Терзание, неизбывное и неизбежное. Зачем ты? Нужен ли ты людям? Поймут ли тебя?
Каждая работа совестливого мастера – его страдание. Его распятие.
Запястья вскинутых рук художницы («Цветы») пронзили не гвозди, а тигровые лилии. Легче ли от этого? Но рядом с «Цветами» – «Пасхальная ночь», левее – «Воскресная служба». В возникшем триптихе одни из смысловых ударов выставки. Церковь Воскресения в «Пасхальной ночи» преобразилась. Она раскалена. Она – будто печь, которая вот-вот выпустит из себя жидко-огненный металл. Красная рубаха Пугачева – она невдалеке, на виду, – костер Пугачева, колокол его, словно бы бледнеет и сравнении с жаром «Пасхальной ночи». Но огненная лава не выливается на асфальт Успенскою вражка. Напротив, полуночная толпа людей со свечами в руках втекает в недра храма. Жар храма к картины – это жар их душ, жар их горестей и надежд. Пламенеющая душа художника.
Распятие Татьяны Назаренко и ее воскресение
Вечное состояние творца.
1989
Таинственный мир Натальи Нестеровой
Старая фотография. Воспроизведена в альбоме «Наталья Нестерова», изданном «Авророй». Пятьдесят девятый год, Дзинтари. Ученица пятнадцати лет уходит писать море и людей на берегу. В руке – этюдник. Мальчишьи штаны чуть ниже колен. Куртка-штормовка. Туфли-сандалии для дальних хождений по грешной земле. Светлые волосы будто растрепаны ветром. А ветра нет. Трудный подросток. Сорванец. С такой намаются. И она намается сама с собой. Во взгляде хмурость (или дерзость), упрямство, вызов кому-то. Независимость. Самодержавность. И недовольство (фотографом?). «Зачем вы меня остановили? Мне надо идти». И видно, что уже знает, куда ей идти.

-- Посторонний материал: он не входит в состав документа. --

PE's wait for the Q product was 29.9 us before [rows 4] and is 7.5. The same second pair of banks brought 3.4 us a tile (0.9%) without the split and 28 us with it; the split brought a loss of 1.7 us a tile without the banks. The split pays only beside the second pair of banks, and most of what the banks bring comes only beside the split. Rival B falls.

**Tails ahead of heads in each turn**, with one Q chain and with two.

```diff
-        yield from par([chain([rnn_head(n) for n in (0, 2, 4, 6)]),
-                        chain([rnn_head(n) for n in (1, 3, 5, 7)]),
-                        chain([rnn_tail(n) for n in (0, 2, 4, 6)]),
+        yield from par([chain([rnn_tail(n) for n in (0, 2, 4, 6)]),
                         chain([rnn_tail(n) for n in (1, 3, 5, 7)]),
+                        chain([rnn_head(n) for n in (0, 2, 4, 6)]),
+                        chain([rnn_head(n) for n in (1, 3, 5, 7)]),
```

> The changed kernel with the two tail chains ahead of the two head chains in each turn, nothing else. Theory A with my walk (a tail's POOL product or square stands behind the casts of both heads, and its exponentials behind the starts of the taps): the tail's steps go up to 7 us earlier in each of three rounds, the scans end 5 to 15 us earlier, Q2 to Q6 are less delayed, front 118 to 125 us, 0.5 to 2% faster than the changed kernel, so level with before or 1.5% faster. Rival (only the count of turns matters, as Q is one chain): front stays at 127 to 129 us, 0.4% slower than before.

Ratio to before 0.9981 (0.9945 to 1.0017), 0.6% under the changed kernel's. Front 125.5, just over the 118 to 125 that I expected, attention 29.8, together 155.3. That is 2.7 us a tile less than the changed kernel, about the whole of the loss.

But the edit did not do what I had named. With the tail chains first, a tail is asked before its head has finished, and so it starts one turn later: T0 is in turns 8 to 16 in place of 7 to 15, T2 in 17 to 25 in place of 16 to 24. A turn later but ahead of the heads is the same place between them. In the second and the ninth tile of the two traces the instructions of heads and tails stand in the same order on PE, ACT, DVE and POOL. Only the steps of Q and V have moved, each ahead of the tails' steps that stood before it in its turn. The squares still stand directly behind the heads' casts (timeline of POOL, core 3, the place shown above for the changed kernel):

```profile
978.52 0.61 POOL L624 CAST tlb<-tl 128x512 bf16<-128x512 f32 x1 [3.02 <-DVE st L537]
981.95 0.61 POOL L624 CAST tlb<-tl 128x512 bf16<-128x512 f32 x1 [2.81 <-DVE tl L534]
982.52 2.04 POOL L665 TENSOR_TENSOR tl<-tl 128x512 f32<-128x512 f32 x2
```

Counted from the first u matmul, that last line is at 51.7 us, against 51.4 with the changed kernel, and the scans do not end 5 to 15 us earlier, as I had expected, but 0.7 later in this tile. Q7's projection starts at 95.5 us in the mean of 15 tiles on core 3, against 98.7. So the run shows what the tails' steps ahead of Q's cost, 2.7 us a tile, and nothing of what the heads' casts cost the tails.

Перед ней изгибы дороги. В кустах и деревьях. Дороги (аллеи, улицы, переходы, лестницы) нередки в ее картинах. Иные из них ровные, прямые, иные с поворотами в неизвестность. Или в невозможность. Вот «Никитский ботанический сад». Парковая дорожка, вишнево-гаревая, ухоженная, словно бы отутюженная. На ней человек, мужчина в черном пальто и черной шляпе, он уходит от нас и никак не может уйти. Он уходит уже девять лет, и ему не дано уйти никогда. Кто он, зачем он, какая у него судьба? Не знаем. Но он живет, как живут деревья и остриженные кусты вокруг, как живут рыбы в фонтанном бассейне, он идет и приглашает нас следовать за ним в тайну, В мир Натальи Нестеровой. Недавно холст «Никитский ботанический сад» встречал зрителей прямо при входе на выставку работ Нестеровой и Лазаря Гадаева.

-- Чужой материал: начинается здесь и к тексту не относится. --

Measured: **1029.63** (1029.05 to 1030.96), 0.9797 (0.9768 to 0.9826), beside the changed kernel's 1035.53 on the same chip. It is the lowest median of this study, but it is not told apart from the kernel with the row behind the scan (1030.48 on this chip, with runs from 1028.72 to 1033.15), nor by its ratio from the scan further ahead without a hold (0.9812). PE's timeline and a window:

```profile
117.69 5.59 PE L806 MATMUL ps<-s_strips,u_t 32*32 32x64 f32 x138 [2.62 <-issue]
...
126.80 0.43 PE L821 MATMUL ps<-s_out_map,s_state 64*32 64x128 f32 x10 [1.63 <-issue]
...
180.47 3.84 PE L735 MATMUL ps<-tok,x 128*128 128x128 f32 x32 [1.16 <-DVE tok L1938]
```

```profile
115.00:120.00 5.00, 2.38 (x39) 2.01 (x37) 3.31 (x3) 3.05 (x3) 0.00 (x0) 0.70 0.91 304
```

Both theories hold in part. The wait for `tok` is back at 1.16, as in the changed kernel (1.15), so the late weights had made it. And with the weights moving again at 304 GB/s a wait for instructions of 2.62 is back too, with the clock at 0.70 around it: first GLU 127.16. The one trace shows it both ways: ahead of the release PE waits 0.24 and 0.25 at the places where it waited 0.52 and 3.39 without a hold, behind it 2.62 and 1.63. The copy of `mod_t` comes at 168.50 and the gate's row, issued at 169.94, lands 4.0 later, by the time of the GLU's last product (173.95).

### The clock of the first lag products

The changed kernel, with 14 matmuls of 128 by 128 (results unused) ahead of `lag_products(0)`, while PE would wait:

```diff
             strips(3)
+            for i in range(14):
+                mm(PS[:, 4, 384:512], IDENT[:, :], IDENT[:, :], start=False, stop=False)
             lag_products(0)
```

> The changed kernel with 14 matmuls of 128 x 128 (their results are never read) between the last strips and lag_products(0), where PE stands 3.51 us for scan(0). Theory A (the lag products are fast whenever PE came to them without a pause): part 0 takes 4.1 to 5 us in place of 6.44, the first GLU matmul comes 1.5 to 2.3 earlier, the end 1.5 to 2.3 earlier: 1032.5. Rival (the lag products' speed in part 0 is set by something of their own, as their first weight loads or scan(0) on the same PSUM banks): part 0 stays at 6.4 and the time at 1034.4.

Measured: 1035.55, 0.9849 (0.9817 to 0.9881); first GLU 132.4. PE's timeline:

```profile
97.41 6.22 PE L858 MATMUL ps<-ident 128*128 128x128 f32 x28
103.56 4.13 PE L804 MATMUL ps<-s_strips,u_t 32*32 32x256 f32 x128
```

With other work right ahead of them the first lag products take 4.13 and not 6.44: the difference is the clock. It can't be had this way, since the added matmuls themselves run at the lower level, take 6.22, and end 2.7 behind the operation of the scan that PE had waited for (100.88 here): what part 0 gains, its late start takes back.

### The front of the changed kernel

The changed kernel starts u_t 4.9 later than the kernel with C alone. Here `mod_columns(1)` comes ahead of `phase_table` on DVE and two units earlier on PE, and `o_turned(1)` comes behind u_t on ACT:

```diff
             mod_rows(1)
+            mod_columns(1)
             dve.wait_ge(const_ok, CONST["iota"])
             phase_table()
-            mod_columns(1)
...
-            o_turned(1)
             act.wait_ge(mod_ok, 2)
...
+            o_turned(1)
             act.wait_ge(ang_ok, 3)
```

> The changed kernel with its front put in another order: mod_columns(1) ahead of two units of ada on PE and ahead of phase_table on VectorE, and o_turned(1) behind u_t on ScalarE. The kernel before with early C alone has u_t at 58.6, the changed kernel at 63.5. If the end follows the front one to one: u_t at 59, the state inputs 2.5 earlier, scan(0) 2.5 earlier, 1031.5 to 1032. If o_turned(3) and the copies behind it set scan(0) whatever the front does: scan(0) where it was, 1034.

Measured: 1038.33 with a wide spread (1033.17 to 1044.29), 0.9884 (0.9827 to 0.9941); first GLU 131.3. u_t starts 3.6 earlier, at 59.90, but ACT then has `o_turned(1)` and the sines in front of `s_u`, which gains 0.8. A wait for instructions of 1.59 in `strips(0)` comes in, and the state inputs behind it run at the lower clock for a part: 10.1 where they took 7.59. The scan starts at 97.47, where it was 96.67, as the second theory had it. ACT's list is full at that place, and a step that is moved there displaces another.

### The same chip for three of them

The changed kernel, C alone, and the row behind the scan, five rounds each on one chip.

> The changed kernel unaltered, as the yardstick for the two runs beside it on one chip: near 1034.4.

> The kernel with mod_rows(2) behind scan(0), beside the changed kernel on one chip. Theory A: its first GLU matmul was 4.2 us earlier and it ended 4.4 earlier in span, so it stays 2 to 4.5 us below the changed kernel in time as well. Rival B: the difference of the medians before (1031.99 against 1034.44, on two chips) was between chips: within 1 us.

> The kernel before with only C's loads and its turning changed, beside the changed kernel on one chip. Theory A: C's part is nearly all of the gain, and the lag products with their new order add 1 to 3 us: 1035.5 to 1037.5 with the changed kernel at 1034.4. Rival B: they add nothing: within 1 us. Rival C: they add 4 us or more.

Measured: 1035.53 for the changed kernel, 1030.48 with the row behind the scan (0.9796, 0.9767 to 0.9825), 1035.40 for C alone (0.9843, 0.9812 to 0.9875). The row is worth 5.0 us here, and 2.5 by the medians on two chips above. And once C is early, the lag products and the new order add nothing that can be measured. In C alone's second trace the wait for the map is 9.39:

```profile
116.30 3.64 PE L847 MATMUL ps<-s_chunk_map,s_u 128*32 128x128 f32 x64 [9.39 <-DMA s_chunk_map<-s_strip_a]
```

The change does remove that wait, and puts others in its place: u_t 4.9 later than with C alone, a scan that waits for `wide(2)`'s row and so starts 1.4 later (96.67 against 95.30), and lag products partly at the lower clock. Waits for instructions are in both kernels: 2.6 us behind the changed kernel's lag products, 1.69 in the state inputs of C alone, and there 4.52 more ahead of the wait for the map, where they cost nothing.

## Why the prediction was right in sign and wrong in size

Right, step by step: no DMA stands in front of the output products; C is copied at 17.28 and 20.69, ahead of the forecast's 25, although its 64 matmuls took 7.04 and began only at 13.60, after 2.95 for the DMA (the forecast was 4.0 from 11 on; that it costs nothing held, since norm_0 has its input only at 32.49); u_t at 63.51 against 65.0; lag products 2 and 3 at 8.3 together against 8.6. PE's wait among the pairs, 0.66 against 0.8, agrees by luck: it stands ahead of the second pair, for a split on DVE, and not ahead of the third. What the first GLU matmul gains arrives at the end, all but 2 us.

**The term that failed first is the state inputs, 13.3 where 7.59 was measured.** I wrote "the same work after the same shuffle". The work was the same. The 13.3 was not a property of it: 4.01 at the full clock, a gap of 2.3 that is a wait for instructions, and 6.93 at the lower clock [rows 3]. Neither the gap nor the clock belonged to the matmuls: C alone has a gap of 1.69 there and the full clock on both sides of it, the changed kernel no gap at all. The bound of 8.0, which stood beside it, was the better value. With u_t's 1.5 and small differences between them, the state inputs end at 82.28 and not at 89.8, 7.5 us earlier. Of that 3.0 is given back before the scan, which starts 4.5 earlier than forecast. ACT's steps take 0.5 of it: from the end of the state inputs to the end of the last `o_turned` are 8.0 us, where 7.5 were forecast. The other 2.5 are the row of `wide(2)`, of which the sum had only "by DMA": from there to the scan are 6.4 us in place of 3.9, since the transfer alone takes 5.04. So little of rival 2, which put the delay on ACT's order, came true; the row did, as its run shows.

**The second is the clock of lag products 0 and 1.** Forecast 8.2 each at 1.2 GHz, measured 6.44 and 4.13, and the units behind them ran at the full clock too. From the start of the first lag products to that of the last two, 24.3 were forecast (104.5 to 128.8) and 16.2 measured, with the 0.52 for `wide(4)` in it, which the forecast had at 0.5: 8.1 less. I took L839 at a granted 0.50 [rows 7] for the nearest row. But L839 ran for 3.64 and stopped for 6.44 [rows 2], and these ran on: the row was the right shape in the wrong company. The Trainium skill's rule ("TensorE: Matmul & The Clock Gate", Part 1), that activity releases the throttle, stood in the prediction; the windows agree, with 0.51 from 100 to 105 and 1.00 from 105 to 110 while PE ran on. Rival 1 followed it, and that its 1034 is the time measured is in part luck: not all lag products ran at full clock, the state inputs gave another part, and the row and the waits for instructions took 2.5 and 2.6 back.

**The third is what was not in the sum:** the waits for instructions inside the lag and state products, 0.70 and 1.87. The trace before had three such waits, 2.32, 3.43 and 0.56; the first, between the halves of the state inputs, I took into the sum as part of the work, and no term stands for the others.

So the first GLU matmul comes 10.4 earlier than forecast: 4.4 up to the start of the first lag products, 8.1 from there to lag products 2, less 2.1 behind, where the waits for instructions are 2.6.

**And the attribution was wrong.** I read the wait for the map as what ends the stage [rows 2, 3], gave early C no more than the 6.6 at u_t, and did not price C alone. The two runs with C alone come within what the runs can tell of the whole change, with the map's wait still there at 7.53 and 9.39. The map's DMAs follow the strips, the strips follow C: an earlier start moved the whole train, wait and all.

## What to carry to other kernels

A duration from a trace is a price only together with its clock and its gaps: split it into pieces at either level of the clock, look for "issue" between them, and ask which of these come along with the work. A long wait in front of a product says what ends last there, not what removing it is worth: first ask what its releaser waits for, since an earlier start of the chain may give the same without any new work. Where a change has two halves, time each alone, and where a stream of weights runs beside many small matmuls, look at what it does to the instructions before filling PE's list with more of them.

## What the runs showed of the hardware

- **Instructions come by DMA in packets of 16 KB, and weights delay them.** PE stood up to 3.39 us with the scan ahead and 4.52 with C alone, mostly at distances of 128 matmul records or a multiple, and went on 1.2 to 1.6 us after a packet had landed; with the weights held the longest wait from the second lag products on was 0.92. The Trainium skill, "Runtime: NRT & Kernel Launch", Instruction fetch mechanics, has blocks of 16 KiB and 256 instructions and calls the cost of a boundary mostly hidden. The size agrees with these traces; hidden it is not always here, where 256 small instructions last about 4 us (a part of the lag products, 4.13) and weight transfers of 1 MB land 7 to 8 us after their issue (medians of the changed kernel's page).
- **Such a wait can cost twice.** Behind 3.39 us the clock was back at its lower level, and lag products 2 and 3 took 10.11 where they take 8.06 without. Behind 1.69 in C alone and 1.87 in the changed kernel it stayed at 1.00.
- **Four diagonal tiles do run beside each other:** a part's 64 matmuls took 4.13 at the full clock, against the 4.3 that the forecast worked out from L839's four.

О Наталье Нестеровой известно куда больше, нежели о мужчине, забредшем в ботанический сад в Никитах. О ней пишут, выходят наконец-то альбомы, ее картины приобретают уважаемые отечественные музеи и коллекционеры многих стран, ее имя с почтением поминают в Нью-Йорке, Париже, Гамбурге, Токио. И все же она личность загадочная. Художник-сфинкс. Из тех, что не любят говорить о своих работах («из какого сора…») и уж тем более что-то разъяснять в них. То, что в них есть, то и есть. И пусть каждый видит то, что видит, и разумеет то, что разумеет. Примем условия автора.
Кажется, что и названия своим картинам Нестерова часто дает неохотно, как бы по необходимости, лишь обозначая для зрителя место или сюжет живописного происшествия. «К чему подсказки?» А нередко никаких происшествий на ее холстах и вовсе нет. Нечто (люди, дома Пречистенки, балтийские чайки, карты, разбитые веши) замерло. Или снится. Будто и не бурлит за стенами мастерской или галерей трагедийно-нервный конец тысячелетия. Бурлит, бурлит, конечно, и живопись Нестеровой, потому как она – истинное искусство, отражает суть летящих дней, беспокойства и надежды художника, и даже держа в памяти заботы и хлопоты будней, а в кармане – авоську, отойти от ее полотен долго не можешь. Мне случалось писать о Нестеровой, и нынче я вынужден повториться. Картины ее имеют свойство оживать и втягивать вас в пределы своей энергетической плотности. Это обеспечено даром и умением мастера. Полотна ее тут же берут в плен ваш взгляд, и ощущаешь в них такую энергию, такое напряжение красок, душевных и динамических состояний, что жизнь внутри прямоугольников холстов начинает казаться равносильной и равноправной жизни, что вокруг и внутри нас. При этом перед нами не копии жизни, а возможные варианты ее.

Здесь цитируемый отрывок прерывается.